Nachruf auf Anna Sacher, Die Dame (Ausgabe April 1930)

Das Rindfleisch bei Sacher war fast tellergroß, flach, nicht zu dick, sehr weich und saftig. Zu kauen war daran wenig, zwischen Zunge und Gaumen zerging es von selbst. Das war die Spezialität des Hauses. Außerhalb Wiens wird dieses gesottene Rindfleisch, es führt den Namen „Tafelspitz“ – gering geschätzt. Bei Del Monico in New York wurde es einem sehr bekannte Wiener, der ea hartnäckig verlangte, schließlich aus der Gesindeküche gebracht. In Frankreich ißt man es am Waschtag. Die deutsche Küche brät oder dämpft die besseren Sorten des Ochsenfleisches. Im Sacher delektierten sich Feinschmecker, die alle Küchen der Welt durchkostet hatten, an Tafelspitz. Zu einer Zeit, wo die anderen großen Hotels schon mit ellenlangen Speisekarten blendeten und lockten, war die des Sacher so klein wie eh und je. Aber es durfte nicht vorkommen, daß einem Gast nicht gebracht wurde, was er bestellte.
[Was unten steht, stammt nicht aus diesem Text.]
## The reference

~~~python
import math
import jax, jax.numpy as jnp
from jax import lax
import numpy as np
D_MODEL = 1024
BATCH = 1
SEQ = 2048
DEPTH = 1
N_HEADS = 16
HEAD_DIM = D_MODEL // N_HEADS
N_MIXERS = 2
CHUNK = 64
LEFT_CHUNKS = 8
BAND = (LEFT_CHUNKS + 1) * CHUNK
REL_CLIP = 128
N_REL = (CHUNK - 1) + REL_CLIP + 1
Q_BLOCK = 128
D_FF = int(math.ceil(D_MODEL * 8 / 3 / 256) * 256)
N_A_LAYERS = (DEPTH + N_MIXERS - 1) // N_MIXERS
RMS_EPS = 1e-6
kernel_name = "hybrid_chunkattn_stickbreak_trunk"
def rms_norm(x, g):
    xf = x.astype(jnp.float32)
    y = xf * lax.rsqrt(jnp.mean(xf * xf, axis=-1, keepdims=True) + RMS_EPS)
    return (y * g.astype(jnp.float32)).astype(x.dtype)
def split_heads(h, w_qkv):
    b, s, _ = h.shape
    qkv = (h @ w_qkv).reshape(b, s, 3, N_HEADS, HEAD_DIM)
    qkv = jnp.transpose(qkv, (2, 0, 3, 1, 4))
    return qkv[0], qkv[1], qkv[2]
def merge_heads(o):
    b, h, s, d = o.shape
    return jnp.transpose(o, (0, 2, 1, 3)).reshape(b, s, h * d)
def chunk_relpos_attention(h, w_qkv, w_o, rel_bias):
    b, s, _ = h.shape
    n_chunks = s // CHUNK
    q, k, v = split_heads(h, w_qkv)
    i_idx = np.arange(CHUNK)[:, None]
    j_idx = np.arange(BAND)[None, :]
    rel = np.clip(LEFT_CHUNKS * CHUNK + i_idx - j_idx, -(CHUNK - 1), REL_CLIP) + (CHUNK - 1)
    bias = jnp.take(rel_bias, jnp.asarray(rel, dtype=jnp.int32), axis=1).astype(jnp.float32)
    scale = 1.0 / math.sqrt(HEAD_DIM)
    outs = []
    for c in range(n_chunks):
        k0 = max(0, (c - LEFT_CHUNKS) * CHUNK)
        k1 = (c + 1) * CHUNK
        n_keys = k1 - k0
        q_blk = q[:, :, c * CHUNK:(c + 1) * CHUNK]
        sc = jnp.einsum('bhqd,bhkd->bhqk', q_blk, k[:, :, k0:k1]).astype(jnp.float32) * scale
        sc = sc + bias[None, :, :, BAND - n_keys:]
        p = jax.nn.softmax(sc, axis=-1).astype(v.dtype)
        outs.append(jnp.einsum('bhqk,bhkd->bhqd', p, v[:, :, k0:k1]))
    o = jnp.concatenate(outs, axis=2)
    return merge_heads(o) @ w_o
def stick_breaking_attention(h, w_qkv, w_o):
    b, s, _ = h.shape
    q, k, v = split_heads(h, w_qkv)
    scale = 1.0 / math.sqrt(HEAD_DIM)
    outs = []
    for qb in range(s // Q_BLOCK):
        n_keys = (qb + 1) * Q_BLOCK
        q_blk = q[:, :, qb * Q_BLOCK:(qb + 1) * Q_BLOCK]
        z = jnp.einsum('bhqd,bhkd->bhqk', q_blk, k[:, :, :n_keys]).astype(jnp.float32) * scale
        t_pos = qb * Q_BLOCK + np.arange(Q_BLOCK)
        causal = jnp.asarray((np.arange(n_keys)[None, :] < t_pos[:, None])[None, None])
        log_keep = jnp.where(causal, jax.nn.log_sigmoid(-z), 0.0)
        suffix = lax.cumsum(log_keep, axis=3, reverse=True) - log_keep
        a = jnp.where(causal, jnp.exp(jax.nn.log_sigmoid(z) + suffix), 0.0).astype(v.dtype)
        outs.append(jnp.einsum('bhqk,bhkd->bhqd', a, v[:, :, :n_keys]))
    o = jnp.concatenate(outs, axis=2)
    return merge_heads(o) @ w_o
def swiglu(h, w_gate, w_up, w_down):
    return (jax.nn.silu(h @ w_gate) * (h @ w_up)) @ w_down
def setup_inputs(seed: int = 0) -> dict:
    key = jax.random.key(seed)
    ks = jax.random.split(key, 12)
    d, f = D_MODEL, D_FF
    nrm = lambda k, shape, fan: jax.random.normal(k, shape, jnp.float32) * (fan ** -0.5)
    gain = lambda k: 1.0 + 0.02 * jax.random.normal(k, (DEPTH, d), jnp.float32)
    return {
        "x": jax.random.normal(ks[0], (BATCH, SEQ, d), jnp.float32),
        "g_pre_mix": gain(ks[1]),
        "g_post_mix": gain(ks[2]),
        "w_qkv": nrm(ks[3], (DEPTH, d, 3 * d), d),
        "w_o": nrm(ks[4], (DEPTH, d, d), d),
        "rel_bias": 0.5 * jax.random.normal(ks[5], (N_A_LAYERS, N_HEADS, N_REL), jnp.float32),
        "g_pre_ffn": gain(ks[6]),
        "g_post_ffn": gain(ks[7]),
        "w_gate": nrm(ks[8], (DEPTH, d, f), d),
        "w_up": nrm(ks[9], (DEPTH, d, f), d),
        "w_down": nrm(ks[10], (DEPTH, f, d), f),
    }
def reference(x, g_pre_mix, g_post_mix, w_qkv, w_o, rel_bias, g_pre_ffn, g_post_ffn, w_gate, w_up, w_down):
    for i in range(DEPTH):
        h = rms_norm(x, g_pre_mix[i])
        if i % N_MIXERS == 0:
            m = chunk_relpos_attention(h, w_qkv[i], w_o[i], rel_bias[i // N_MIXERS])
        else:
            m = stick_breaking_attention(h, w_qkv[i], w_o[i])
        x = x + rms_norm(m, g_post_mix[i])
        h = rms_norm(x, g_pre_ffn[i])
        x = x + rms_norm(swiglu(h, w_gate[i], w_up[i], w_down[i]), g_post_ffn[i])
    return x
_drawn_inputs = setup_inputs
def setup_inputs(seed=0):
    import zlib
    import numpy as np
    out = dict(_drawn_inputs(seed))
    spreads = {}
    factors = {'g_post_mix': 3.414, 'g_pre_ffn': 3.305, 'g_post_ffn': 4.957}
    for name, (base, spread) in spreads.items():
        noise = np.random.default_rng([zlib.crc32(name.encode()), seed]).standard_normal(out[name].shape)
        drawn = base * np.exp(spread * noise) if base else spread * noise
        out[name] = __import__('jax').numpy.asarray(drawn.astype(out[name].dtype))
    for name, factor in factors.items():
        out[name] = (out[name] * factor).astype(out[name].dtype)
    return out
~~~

Im Sprachschatz des Personals gab es das Wort „Bedauere …“ ebensowenig wie in der Speisenkammer eine Konservenbüchse. Da sah man im Schaufenster zu jeder Jahreszeit phantastische Früchte und Gemüse, nußgroße, glasgrüne Trauben im Mai, rotbraune, seidig-pflaumige Riesenpfirsiche im März, daumendicke Spargel den ganzen Winter hindurch. Revoltierten wir Kinder zu Hause gegen die ewigen Aepfel, das Kilogramm zu 20 Heller, so sagte uns der Großvater: „Eßt nur! Im Sacher kostet ein Apfel einen Gulden!“ Und das war die pure Wahrheit. Aber was war das für ein Apfel! Mit all diesen Kostbarkeiten versorgte Albert Rothschild seine Freundin Anna Sacher aus den weltberühmten Rothschildschen Glashäusern auf der Hohen Warte.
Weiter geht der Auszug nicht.